* [TRY IT] Can you retype only the lines from the one with "- The transfers" through the final line of the material, exactly as given?
☆ ☆ ☆ ☆
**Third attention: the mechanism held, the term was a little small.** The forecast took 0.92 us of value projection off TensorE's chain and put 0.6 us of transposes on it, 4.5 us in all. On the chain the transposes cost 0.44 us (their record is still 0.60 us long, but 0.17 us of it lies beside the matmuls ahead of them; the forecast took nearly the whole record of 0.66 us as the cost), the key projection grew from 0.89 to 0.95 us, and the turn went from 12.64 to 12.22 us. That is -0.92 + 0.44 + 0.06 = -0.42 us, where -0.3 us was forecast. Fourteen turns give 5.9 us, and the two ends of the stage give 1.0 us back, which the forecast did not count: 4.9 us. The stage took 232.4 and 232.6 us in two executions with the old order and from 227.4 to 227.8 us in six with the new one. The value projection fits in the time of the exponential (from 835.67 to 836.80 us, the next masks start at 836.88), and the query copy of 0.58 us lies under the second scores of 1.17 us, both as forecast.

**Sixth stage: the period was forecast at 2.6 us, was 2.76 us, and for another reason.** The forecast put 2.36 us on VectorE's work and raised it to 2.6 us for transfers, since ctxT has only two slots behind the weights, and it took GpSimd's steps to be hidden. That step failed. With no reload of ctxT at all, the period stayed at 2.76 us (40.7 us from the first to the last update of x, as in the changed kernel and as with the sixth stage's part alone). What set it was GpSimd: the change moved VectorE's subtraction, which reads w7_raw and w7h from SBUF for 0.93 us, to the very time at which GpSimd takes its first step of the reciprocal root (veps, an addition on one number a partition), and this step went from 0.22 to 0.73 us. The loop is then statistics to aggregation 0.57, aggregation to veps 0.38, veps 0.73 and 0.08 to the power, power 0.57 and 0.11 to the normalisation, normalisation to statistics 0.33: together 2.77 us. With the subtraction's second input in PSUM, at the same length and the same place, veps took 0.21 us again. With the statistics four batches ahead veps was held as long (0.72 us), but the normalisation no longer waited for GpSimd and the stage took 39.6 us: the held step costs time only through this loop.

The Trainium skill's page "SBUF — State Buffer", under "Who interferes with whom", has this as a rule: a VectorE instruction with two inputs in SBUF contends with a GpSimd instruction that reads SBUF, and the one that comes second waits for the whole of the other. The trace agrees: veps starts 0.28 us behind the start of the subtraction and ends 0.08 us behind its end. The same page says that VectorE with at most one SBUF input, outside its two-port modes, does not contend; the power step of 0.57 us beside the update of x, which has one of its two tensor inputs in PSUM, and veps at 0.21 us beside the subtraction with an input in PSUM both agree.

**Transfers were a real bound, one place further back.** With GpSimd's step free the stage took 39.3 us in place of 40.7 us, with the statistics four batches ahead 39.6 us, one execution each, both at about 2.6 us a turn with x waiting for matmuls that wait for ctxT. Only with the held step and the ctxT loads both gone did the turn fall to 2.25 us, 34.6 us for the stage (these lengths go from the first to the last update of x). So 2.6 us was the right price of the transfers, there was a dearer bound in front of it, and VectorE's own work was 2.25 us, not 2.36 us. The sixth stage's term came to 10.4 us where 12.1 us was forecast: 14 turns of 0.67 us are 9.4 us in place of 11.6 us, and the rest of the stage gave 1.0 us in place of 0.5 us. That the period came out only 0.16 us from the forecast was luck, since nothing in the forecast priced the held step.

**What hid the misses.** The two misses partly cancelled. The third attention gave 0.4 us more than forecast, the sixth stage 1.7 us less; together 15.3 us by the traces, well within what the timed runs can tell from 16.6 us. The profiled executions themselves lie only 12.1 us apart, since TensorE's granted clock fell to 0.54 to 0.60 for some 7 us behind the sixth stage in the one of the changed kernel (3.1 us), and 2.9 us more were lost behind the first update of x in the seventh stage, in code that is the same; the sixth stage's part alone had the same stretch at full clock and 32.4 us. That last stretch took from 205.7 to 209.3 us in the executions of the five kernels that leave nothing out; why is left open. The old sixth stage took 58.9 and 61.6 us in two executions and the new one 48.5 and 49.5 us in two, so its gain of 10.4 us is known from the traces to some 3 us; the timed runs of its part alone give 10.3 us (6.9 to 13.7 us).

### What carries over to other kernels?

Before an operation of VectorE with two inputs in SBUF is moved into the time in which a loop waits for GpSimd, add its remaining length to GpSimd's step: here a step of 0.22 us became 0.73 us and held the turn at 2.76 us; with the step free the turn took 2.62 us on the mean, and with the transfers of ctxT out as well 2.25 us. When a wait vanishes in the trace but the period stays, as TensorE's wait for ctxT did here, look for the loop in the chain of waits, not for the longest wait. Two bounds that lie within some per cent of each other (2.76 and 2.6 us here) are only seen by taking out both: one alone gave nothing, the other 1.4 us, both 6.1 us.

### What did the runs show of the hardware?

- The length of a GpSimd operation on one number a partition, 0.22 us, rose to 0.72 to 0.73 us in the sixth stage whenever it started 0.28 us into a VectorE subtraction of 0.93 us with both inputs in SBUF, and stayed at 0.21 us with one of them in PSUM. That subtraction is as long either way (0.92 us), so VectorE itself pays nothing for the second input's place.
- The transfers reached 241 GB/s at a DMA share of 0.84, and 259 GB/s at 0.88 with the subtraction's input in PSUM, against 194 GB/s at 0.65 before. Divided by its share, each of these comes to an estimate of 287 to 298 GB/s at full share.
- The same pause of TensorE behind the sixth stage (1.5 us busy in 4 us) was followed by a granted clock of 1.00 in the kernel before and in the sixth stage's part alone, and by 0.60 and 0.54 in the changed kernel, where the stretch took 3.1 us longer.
☆ ☆ ☆ ☆
* [SOLUTION FOR THIS PROBLEM]
- The transfers reached 241 GB/s at a DMA share of 0.84, and 259 GB/s at 0.88 with the subtraction's input in PSUM, against 194 GB/s at 0.65 before. Divided by its share, each of these comes to an estimate of 287 to 298 GB/s at full share.
- The same pause of TensorE behind the sixth stage (1.5 us busy in 4 us) was followed by a granted clock of 1.00 in the kernel before and in the sixth stage's part alone, and by 0.60 and 0.54 in the changed kernel, where the stretch took 3.1 us longer.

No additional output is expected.